The neuropeptide vasopressin has been shown to modulate social and affective processes. Using fMRI we investigated the influence of intranasal vasopressin (AVP) on neural activations related to social cognitions and emotion processing in a group of healthy young men. In a double-blind, placebo controlled between groups design, 20 IU AVP were administered intranasally to half of the participants before scanning, while the other half received saline intranasally. All participants viewed line drawings depicting either one or two persons (social factor) in an emotionally neutral or negative scene (emotional factor). Vasopressin modulated the activation of the right amygdala related to the emotional component of empathy. Moreover, vasopressin also increased connectivity of the right amygdala with the medial prefrontal cortex (mPFC) and the inferior parietal lobule during the processing of pictures illustrating a socially threatening scene. This suggests that AVP reduces suppressive effects of the mPFC on amygdala activity resulting in the observed enhanced neural pattern in the amygdala. At present, it remains unclear whether the increased amygdala activity reflects a direct impact of AVP on vasopressin V1 receptors in the amygdala or an indirect effect via vasopressin V1 receptors in the mPFC or other remote brain sites.
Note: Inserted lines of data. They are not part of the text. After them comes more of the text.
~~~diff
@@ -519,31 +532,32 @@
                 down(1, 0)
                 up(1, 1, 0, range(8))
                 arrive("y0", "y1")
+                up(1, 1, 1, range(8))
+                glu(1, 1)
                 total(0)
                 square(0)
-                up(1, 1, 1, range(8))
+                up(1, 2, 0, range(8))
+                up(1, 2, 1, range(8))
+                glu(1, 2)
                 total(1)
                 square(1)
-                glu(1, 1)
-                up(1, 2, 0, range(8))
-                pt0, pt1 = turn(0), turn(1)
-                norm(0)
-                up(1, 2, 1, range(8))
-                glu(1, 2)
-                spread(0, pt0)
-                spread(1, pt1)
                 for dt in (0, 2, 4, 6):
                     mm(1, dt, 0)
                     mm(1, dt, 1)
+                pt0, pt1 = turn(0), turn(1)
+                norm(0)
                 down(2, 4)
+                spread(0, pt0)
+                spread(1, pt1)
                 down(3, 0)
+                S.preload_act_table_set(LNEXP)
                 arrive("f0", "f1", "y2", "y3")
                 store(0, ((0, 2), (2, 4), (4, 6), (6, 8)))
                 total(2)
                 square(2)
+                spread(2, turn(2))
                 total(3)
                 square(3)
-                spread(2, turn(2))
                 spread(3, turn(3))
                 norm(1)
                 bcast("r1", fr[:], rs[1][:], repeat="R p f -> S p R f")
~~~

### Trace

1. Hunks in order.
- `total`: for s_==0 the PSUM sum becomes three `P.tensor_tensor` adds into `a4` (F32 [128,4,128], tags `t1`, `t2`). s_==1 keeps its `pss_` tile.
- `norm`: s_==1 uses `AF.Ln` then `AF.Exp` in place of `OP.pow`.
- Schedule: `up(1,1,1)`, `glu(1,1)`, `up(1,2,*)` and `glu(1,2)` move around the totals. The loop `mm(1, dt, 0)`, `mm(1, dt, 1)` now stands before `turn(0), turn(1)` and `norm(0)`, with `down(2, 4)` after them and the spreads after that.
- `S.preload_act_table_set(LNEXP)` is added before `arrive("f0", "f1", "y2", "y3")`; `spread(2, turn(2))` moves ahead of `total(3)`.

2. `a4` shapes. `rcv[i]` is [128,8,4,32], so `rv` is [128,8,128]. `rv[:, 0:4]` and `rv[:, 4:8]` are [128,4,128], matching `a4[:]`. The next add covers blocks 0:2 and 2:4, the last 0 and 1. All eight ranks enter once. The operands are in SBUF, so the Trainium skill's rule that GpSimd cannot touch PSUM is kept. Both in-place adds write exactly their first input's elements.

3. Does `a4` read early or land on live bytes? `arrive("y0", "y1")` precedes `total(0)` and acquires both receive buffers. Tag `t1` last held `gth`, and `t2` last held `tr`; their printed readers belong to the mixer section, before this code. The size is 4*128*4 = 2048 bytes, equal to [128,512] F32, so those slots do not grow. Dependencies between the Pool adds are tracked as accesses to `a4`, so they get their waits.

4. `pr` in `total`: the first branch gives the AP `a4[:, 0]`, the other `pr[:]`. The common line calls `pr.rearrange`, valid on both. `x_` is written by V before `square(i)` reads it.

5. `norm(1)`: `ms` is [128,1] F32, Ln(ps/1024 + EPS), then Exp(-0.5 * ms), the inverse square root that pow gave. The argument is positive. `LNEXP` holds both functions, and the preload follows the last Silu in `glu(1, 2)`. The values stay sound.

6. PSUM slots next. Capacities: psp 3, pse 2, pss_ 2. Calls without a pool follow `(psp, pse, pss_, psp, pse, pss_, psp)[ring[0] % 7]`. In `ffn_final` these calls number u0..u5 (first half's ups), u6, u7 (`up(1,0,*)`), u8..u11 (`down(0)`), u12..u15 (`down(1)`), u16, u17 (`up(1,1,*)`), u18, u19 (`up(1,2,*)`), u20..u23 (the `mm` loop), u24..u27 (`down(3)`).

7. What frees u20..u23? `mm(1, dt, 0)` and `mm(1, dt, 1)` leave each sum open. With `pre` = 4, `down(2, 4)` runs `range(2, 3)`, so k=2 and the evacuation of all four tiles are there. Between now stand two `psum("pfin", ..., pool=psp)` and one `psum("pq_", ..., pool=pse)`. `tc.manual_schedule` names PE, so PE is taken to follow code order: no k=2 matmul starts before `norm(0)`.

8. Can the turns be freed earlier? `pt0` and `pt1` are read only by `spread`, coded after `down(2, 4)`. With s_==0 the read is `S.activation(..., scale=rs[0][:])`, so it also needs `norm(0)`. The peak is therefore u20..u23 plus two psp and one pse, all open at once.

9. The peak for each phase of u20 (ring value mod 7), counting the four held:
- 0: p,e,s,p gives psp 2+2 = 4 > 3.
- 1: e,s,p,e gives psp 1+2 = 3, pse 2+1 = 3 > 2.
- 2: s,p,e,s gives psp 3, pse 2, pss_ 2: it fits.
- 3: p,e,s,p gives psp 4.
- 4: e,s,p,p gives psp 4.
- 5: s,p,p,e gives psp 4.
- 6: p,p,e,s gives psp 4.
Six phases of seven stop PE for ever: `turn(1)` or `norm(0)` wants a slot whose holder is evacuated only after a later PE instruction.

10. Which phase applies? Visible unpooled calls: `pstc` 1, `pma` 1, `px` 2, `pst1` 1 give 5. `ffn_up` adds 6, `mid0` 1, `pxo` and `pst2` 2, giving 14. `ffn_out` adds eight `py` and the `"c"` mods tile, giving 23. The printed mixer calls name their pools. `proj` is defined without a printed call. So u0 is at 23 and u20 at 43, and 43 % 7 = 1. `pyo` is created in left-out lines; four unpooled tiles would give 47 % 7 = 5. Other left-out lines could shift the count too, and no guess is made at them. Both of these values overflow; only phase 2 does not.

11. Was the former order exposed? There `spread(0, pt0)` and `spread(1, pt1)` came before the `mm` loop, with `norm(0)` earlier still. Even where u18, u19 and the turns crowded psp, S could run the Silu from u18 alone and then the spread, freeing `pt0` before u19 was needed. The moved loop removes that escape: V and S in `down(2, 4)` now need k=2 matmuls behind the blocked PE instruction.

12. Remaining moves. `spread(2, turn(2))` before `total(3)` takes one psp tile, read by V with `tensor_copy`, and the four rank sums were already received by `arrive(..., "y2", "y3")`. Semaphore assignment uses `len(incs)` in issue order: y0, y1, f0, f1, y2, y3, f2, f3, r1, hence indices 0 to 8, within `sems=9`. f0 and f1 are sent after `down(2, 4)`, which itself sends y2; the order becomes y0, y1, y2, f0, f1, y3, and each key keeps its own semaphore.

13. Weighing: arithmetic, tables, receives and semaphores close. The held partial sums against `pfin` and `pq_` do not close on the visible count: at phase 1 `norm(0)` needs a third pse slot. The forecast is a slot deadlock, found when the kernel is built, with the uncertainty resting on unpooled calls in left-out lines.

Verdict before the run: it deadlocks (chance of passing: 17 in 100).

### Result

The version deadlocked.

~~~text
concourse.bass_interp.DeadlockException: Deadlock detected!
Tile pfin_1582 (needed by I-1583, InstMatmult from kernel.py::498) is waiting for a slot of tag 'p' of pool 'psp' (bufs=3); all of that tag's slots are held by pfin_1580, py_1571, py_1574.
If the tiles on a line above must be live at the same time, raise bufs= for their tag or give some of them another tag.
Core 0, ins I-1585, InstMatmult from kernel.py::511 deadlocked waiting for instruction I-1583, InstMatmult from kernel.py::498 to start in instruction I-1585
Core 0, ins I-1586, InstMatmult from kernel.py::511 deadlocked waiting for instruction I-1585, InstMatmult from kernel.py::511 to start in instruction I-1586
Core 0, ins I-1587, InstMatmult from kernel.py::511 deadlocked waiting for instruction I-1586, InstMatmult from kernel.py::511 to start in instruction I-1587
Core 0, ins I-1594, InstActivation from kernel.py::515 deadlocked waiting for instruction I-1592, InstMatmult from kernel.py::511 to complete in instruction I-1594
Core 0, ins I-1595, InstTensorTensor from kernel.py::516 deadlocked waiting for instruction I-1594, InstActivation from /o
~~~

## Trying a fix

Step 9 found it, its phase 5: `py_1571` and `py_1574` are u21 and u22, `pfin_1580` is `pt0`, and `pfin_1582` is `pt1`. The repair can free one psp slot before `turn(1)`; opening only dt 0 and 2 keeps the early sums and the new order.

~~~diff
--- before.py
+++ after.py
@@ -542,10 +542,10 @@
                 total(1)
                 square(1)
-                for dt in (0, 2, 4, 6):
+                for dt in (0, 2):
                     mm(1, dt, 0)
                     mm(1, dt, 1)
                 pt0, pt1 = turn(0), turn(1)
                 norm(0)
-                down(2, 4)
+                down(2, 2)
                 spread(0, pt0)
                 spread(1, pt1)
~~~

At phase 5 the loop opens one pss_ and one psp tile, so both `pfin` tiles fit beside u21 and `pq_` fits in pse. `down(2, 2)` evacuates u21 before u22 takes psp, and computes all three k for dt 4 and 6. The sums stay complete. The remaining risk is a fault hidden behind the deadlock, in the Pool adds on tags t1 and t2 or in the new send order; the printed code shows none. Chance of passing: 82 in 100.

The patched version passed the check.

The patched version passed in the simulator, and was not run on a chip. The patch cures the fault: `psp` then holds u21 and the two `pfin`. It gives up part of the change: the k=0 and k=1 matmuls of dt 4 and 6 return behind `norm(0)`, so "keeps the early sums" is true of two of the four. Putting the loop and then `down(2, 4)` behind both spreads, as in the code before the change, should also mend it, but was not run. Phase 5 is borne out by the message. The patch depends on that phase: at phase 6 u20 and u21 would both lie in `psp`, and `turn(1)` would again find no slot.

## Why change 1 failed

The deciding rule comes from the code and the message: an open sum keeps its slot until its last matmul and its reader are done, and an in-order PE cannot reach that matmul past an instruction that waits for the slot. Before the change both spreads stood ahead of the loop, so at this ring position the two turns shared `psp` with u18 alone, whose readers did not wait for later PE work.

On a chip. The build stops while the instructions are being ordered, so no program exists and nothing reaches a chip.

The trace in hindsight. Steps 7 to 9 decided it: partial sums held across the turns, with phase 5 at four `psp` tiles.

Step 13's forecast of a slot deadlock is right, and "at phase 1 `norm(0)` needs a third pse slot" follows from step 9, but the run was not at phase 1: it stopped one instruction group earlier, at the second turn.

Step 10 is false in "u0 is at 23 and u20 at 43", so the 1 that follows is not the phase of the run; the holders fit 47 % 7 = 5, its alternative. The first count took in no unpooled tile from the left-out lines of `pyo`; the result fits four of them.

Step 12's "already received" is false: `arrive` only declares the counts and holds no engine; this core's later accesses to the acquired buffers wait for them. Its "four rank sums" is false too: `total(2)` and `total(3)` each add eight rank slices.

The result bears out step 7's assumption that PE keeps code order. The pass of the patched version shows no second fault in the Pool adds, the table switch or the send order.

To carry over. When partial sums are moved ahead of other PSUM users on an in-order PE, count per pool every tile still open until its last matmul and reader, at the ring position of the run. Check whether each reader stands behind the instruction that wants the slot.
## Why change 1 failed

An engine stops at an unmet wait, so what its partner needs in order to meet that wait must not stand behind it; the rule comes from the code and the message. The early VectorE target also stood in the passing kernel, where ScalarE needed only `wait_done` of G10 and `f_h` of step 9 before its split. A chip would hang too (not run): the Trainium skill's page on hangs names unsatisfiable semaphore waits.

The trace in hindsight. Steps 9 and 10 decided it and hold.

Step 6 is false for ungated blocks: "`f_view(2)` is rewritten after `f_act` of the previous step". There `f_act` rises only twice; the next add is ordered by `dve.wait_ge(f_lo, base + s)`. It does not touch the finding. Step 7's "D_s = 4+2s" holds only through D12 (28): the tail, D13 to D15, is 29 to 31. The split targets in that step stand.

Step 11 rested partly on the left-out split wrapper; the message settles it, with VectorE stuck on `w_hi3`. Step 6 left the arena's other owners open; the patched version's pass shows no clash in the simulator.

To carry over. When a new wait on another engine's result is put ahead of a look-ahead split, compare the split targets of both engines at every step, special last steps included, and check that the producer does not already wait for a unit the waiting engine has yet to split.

Vasopressin modulates neural responses during human reactive aggression.

The neuropeptide arginine vasopressin (AVP) is known to modulate aggressive behavior in mammals, but the neural mechanisms underlying this modulation are not clear yet. In the present study, we administered 20 IU AVP nasally in a randomized, placebo-controlled, double-blind manner to 36 healthy men using a between-subjects design. After drug administration, participants performed a competitive reaction time task (Taylor Aggression Paradigm, TAP) to elicit reactive aggressive behavior while functional magnetic resonance imaging was recorded. Under AVP treatment, we found increased activations in the right superior temporal sulcus in the decision phase during trials in which participants could get punished after losing the reaction time competition. At the behavioral level, no differences could be found between AVP treatment and placebo condition. The lack of AVP-related behavioral effects is discussed in terms of the general aggression model (GAM).